First, the longer the zoom range, the harder it is to maintain a sharp image with low distortion throughout the range.

Second, the longer the zoom range, the heavier the lens. For example, Canon's 28–300 lens weighs almost four pounds, versus only 1.5 pounds for a 24–105.

I'm hoping that diffractive optics will be the holy grail in that space, but time will tell.

  • I'm not disagreeing with your point in the large, but on a case-by-case basis, there's still room for engineering to shine. For instance, Nikon's 28–300mm lens (same ƒ/3.5–5.6 aperture range) weighs just under half the weight of the Canon (1.76 lbs, specifically), and seems to compare favorably. – scottbb Apr 27 '17 at 23:20
  • The Nikon lens is a mostly plastic consumer lens, whereas the Canon lens is a mostly metal L lens; it makes more sense to compare lenses that are designed to ostensibly be similar build quality. But yes, there's definitely room to improve weight-wise. But of course, the original poster wanted an f/1.2 lens at 300mm. – dgatwood Apr 28 '17 at 18:32

First, you are right about the Nikon 28-70mm, it’s a super duper lens. Besides, most digital images will only be scrutinized on a 72 dpi monitor. My meaning -- all that wonderful resolution goes out the window. Now a professional gears up to make big prints on paper – that’s a different story.
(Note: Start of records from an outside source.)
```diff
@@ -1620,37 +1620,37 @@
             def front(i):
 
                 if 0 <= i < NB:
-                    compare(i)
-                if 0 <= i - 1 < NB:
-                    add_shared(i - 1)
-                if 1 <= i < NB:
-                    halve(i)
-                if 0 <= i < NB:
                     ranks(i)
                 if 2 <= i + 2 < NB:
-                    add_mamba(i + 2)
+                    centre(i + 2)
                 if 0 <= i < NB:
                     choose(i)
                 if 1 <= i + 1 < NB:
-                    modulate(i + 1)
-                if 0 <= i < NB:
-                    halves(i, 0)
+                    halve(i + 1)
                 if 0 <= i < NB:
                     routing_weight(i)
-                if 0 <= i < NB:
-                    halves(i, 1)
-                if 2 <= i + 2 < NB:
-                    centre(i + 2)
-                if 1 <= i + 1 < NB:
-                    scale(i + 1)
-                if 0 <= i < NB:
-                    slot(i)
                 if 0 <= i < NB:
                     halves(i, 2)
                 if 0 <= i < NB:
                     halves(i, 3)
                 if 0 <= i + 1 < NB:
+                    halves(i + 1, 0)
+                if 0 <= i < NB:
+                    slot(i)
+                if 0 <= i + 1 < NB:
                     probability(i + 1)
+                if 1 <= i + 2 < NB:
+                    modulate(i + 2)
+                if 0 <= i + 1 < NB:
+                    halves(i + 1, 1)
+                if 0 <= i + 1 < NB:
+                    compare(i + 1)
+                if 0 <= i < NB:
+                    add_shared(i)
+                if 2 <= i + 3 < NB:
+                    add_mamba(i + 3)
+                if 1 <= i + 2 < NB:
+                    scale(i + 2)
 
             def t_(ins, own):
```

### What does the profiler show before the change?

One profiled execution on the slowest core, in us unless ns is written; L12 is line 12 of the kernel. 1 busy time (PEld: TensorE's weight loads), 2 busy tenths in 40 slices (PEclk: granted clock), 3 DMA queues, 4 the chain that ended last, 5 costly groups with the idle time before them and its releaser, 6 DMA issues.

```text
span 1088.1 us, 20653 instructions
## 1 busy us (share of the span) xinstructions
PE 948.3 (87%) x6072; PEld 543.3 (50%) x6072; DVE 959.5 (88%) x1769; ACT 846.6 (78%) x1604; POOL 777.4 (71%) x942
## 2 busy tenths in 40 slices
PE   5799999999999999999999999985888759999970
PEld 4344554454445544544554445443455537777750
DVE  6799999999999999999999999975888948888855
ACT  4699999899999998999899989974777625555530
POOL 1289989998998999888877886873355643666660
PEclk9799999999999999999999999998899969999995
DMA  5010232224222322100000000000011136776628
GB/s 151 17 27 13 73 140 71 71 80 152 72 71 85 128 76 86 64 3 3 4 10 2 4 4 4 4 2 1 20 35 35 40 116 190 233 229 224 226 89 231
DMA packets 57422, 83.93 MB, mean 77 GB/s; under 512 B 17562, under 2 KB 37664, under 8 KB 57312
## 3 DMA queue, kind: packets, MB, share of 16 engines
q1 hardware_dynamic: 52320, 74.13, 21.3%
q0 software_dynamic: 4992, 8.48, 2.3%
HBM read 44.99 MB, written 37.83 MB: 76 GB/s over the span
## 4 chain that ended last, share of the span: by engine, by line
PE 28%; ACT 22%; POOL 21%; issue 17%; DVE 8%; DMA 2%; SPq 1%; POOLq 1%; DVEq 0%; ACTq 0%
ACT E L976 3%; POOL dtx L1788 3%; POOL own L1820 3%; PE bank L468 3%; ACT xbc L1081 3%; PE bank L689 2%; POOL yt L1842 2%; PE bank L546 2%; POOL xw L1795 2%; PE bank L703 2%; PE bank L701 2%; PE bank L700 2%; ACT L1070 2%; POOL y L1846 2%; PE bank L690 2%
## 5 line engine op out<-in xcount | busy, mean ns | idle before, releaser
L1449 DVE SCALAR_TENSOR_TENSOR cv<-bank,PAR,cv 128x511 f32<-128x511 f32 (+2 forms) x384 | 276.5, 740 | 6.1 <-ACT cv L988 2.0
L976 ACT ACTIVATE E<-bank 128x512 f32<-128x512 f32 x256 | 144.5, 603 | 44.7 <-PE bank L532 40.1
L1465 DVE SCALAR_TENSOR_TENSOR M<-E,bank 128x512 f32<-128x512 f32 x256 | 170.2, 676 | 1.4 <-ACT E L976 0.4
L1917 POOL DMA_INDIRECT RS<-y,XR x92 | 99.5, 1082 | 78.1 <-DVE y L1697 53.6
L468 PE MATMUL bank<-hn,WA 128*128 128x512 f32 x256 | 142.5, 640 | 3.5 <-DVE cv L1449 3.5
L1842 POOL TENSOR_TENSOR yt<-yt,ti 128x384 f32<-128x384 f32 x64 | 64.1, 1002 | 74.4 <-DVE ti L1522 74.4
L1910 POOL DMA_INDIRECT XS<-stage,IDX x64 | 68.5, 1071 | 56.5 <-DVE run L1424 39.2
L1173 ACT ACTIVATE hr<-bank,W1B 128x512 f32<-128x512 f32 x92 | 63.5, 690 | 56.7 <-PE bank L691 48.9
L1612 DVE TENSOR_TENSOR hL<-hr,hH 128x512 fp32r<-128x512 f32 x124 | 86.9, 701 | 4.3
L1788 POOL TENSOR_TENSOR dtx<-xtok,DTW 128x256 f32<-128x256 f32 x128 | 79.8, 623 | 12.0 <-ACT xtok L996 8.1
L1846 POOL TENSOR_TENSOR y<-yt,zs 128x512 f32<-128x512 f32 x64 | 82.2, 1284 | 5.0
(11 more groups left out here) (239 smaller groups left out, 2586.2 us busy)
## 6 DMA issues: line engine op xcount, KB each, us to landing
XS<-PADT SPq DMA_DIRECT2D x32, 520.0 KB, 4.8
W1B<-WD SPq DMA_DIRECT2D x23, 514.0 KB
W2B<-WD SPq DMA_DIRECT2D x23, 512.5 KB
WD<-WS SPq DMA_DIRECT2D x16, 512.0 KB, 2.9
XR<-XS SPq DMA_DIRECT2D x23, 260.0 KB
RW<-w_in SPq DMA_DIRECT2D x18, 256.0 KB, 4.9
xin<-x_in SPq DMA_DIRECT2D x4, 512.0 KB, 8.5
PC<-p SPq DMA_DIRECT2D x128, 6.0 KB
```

The zoom lens is a complicated gismo, many moving parts needed to shove lens elements about. Plus each doubling of the focal length results in a 4X decrease in the brightness of the image forming rays.

Suppose you shoot an image at 18mm focal length, and 100 units of light arrived at the image plane. What happens if you zoom to 36mm and make no other changes? The image brilliance drops to 100 ÷ 4 = 25 units of light. Now zoom again to 72mm; the light loss is now 4X more = 25 ÷ 4 = 6.25 units of light. Zoom again to 144mm, the image brightness is 6.25 ÷ 4 = 1.6 units of light. Zoom again to 300mm and the light loss is 1.6 ÷ 4 = 0.4 units of light – that’s a total loss of about 256X units of light. See how that goes?

OK – we must make an adjustment to maintain the light level at the image plane. We must somehow increase the light capturing ability of the lens. We are talking about increasing the working diameter of the lens. What must the working (apparent) diameter of the aperture be to allow a 300mm lens to function at f/1.2? Answer -- 300 ÷ 1.2 = 250mm. Oh my – that’s 10 inches diameter, see how that goes?

We can make a 300mm f/1.2 lens. These are used in astronomy, but you won’t be walking around with one of these in your pocket.


It would be too big and expensive. There is no market for a lens like that.